Jarrett Siddall in Vena Cava (photo by Guntar Kravis) |
The new belongs to a transplanted Frenchman, the Montreal-based choreographer Jean-Sébastien Lourdais, whose work, Etrange, presents the human body through a series of spastic, spit-drooling, limb distorting vignettes designed deliberately to be un-pretty, un-graceful, un-elevating – a dance that debases the human condition as opposed to dignifying it. His approach goes contrary to the initial tenets of modern dance as an art form meant to give divine expression to the human spirit, as described by its early 20th century creator, Isadora Duncan. And precisely for that reason his work, as disturbing as it is, comes across as fresh and exciting. Certainly it is one of the most riveting new dance works out there, as novel (if not as shocking) as Vaslav Nijinsky’s mongoloid movement experiments for Les Ballets Russes. Equally outstanding are the three performers who dance it – Mairi Greig, Yuichiro Inoue and Naishi Wang. You have to see them to experience this as dance on the edge.
Resembling a fragmented Francis Bacon painting coming to life, Etrange debuted with TDT earlier in February at Winchester Street Theatre where the company is headquartered. Artistic director Christopher House is to be applauded for reviving it for the fall season at a bigger venue like Fleck Dance Theatre where people are sure to see it.

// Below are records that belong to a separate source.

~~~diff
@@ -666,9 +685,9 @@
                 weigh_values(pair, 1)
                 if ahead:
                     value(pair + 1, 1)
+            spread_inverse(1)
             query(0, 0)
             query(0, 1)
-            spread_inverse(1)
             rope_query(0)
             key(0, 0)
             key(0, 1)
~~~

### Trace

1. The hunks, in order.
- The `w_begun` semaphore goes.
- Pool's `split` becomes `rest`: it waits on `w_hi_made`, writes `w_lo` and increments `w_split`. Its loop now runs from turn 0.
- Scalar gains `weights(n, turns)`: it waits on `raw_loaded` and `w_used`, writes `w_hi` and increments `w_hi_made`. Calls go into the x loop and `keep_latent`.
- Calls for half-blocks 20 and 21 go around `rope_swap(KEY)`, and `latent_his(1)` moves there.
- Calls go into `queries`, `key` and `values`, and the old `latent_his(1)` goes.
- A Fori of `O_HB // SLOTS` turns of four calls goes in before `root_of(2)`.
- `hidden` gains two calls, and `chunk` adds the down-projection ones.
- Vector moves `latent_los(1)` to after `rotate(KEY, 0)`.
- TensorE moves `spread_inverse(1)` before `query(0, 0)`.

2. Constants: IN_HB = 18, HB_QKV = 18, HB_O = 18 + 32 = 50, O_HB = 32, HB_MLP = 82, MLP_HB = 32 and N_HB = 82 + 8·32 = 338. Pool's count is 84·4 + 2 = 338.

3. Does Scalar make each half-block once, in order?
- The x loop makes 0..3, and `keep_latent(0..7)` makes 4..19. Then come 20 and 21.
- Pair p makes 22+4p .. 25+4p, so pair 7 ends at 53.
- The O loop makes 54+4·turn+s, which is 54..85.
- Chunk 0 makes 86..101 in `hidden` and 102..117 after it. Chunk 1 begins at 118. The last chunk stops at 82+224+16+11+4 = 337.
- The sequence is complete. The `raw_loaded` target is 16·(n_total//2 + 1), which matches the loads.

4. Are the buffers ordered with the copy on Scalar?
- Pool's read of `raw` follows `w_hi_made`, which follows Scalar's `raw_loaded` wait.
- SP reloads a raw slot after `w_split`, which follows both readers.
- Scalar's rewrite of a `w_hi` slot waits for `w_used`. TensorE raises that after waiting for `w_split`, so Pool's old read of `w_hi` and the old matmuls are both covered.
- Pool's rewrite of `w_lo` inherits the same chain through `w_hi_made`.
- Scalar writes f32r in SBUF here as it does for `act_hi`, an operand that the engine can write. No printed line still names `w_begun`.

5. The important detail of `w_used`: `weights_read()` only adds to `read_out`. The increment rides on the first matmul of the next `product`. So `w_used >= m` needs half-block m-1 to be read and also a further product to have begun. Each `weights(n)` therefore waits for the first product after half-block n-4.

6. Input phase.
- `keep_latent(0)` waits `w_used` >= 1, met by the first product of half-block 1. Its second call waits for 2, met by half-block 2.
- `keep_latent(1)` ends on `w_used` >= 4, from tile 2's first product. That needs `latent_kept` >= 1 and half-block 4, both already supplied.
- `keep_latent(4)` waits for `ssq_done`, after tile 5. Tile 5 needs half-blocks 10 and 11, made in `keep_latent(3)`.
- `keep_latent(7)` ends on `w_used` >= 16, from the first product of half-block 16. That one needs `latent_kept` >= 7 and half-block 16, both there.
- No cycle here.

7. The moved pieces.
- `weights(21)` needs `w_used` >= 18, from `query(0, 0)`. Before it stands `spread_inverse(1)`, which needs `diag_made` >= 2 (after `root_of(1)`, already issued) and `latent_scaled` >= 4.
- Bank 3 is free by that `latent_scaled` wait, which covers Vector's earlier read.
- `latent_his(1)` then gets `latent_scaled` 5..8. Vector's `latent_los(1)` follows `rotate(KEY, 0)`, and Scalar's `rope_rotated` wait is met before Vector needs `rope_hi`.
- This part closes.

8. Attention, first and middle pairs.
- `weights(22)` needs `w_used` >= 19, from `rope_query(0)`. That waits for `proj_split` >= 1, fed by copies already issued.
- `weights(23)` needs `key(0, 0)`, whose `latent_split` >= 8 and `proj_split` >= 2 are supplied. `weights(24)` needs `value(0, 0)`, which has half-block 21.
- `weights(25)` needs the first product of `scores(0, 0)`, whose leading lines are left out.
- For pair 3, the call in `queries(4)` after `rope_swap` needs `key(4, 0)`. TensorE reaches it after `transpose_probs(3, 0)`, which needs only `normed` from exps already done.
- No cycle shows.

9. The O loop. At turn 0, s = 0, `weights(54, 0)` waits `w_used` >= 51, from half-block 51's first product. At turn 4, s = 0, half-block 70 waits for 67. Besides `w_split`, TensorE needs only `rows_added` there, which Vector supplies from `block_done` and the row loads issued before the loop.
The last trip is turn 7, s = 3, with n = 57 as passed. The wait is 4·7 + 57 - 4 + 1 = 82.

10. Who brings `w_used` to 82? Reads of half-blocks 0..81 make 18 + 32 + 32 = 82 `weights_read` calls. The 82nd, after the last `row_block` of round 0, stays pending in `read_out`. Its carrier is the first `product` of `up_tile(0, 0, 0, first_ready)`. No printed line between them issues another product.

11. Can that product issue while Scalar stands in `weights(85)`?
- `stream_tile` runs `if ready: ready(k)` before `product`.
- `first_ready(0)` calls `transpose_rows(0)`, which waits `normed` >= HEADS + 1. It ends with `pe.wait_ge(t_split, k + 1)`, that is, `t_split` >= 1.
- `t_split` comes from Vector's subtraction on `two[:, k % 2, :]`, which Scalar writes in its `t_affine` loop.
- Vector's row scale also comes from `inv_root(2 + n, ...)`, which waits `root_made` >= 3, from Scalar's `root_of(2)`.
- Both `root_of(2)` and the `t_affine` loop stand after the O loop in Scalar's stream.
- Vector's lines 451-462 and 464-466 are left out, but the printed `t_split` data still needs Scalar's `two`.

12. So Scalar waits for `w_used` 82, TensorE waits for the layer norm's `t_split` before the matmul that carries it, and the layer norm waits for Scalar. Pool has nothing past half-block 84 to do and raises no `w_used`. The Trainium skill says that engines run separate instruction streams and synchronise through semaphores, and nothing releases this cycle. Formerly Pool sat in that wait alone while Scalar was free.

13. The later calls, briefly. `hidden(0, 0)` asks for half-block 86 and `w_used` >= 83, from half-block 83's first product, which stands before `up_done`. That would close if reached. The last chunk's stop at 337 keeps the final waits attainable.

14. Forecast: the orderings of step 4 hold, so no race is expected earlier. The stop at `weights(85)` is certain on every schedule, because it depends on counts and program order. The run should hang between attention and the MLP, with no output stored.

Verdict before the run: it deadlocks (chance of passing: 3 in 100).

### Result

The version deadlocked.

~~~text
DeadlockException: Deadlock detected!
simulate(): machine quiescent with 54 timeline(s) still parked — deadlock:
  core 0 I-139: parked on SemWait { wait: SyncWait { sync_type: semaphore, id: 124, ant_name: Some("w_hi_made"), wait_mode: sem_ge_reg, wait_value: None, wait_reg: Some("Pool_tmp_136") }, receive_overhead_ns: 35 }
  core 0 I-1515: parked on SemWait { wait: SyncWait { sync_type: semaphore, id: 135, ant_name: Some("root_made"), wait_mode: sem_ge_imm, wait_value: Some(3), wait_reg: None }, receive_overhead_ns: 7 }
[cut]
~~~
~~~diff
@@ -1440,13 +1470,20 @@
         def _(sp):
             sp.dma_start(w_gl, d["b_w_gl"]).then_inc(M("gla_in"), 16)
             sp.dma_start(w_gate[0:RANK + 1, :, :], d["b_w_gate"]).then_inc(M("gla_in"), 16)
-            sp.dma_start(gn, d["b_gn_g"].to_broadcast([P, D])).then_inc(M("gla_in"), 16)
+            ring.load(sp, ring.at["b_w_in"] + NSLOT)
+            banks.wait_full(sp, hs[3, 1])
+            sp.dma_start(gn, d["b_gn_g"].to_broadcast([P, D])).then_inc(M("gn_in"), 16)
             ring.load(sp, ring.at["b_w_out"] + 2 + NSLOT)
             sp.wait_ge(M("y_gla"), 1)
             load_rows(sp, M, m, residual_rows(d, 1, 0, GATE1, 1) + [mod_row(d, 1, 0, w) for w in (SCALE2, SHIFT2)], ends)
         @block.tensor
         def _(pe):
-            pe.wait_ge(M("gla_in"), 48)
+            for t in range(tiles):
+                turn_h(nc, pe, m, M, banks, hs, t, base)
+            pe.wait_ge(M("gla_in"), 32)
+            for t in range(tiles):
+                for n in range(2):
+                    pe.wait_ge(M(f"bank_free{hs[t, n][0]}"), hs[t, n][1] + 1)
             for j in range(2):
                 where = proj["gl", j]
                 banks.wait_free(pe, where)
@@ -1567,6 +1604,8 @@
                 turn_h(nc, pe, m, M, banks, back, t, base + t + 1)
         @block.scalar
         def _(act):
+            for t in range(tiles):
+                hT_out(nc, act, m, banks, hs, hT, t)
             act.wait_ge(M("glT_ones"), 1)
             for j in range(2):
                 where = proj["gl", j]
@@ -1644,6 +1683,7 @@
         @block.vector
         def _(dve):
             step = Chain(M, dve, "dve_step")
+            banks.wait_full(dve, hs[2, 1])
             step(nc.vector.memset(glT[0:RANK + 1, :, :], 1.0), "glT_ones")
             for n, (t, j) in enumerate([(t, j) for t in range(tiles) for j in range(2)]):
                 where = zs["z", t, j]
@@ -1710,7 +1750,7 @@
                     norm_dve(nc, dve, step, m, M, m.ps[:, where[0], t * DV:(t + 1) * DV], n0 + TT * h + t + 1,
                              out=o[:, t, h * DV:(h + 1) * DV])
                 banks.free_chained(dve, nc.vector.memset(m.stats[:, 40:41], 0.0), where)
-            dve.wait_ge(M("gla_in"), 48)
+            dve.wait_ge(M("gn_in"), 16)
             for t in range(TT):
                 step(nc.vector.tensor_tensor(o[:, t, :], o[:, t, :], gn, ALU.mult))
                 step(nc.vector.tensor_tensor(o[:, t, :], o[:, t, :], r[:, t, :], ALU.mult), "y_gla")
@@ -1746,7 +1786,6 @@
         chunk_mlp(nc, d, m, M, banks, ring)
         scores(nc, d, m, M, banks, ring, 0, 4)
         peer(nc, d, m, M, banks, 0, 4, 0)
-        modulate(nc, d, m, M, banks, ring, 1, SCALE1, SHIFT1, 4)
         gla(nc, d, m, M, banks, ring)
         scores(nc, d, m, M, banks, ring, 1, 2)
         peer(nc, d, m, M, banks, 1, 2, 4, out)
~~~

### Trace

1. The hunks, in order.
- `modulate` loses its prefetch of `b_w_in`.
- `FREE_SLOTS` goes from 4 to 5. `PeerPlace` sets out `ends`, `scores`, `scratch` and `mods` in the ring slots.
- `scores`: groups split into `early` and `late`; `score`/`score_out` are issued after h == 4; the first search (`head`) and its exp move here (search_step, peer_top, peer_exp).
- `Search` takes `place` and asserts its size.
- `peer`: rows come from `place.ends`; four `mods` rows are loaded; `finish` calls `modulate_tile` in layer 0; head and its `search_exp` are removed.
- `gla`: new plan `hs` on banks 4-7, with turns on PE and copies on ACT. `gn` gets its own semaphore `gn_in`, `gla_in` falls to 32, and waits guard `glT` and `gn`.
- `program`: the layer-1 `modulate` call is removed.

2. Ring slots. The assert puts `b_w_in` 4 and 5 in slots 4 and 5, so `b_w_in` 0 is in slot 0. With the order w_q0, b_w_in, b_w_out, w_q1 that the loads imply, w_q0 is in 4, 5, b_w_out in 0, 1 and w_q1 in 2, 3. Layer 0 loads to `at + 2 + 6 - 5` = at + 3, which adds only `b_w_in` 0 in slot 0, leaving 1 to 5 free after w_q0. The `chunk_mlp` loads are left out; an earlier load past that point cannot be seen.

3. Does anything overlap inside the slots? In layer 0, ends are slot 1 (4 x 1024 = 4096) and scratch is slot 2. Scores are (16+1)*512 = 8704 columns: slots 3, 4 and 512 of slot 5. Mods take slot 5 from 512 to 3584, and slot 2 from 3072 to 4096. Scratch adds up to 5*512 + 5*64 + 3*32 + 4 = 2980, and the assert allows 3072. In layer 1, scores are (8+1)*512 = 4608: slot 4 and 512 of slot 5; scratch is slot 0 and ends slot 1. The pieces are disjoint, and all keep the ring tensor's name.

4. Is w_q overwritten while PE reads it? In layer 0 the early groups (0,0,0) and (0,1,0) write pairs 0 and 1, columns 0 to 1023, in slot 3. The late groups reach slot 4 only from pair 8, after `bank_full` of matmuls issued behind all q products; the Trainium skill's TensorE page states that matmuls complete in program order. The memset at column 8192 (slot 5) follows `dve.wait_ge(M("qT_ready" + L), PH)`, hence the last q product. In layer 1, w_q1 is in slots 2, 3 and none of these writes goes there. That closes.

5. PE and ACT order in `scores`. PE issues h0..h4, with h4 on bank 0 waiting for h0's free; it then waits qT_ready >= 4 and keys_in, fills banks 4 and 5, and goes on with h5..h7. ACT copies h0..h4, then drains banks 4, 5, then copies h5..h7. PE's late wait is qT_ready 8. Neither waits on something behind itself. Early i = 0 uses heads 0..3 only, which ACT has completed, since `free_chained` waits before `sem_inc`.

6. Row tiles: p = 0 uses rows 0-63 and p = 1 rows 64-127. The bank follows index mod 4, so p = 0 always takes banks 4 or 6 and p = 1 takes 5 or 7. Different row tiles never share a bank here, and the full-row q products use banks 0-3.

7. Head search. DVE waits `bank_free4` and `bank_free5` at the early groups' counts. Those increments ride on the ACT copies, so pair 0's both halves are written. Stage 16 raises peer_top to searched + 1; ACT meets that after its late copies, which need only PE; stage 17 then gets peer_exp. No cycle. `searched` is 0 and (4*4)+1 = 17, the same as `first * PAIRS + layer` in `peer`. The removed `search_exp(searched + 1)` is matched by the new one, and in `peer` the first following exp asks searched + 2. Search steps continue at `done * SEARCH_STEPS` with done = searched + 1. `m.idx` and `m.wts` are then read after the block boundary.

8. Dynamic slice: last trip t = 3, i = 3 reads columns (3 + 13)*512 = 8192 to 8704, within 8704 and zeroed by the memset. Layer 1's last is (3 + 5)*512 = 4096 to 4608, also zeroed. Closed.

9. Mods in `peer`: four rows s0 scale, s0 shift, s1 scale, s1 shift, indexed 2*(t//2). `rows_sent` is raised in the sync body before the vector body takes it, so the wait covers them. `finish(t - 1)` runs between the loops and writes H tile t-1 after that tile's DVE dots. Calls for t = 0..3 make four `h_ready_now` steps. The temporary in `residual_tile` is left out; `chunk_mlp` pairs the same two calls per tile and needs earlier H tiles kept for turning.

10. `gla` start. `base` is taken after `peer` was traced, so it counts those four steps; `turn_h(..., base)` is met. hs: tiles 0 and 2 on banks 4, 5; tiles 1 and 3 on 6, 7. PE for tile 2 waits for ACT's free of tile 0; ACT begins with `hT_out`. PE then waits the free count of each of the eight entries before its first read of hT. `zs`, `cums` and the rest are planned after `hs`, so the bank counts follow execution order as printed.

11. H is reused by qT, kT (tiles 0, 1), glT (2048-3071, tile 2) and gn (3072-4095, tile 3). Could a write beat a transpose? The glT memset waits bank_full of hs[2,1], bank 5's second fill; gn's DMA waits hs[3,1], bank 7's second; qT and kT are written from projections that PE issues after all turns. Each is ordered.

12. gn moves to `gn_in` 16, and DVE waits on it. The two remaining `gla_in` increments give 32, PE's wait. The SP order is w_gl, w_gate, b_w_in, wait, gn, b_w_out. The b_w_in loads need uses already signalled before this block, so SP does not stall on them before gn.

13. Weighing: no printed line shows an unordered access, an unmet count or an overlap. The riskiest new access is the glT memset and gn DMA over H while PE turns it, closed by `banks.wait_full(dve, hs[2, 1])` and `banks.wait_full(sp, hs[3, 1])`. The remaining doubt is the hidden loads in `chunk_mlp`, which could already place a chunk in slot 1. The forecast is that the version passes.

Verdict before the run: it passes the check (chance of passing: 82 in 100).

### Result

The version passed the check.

House has emphasized the bracing newness of Lourdais’ piece by showcasing it along side older works that more traditionally explore such modern dance concepts as flow, space, time and weight as part of their overall artistic presentation. House in particular embraces a more free-flowing style of movement than what Lourdais expresses. Two of his works bookends the nearly 90-minute program, each representing dance as an ennobling pursuit: the body interpreting music.
composer Robert Moran |
The movement flow then quickens and the dancer looks wind-blown across the stage, but artfully so, as if he were a willow tree bending and rustling in time to the tempestuous bursts of pizzicato sound in Moran’s score, excerpted from his Towers of the Moon opera. Vena Cava, the 1998 work which is House’s second contribution to the evening, and the work which concludes the show, also has about it the feeling of rushing energy. Inspired by Moran’s Open Veins, a faster and more kinetically score than that heard in Towers of the Moon, the dance features a multitude of steps performed in rapid-fire bursts by all eight members of the company, plus its two interns. The choreography flows right and it flows left. It runs forward and backward, on a straight line and on the diagonal. Gusty group formations give way to serene, even sculptural solos. The choreography’s propulsive dynamism lends the work an appealing visual texture, abetted here by Lori Tirez Endes’s costumes of black tank tops and red skirts (short for men, long for women) and Snippe’s uncluttered lighting design.
Naishi Wang in Etrange |
Contrasting sharply with all this frenticism and is a revival of work by Patricia Beatty, the veteran choreographer who co-founded TDT together with David Earle and Peter Randazzo in 1968. She represents the program’s tied-and true. Against Sleep, a dance about a woman who at night encounters her demon lover through the erotic mists of a Jungian-tinged dream, debuted along with the company, 44-years ago. House, with Beatty’s permission of course, has remounted it for the fall season and time has not withered its power. Seen in the context of the new, bustling, male created works which dominate Rare Mix, Against Sleep appears as a Canadian modern dance classic, a work worthy of re-examination – all these years and choreographic experiments later. Set to a buzzing, clanging, ringing score of tintinnabulating sound by the late Canadian contemporary composer Ann Southam, Against Sleep unfolds on top of, under and around a set design by Ursula Hanes in which a sky-high central metal pole – held in place by metallic wires anchored to the four corners of the stage – is outfitted with a low-rise bed for the dreamer and an elevated perch for the sexual succubus seeking to dominate her soul. The main prop is a large piece of red cloth which initially covers the sleeper and ultimately enshrouds the demon. In between, the red cloth is used to symbolize the ropes that bind desire to will and also the blood of an imagined virgin sacrifice.
Not surprising, given the subject matter, the work is crafted like an intricate cage of erotic impulses. The two dancers – male and female – prowl and pose and pounce. They fight each other even as they are drawn to each other. But there can only be one victor and the winner of the sexual contest literally occupies the dominant spot on stage. Beatty originally danced the work with her company co-founder Earle. Reviving the roles on opening night were former TDT company member Michael Sean Marye and guest artist Danielle Baskerville, an associate of The Dietrich Group in Toronto. Alana Elmer and Pulga Muchochoma perform the roles on alternate nights.
Artistic Director Christopher House |
Together with Marye, she gave the audience a thrillingly theatrical performance by using dance in something of an old-fashioned way – as an ennobling expression of both body and soul.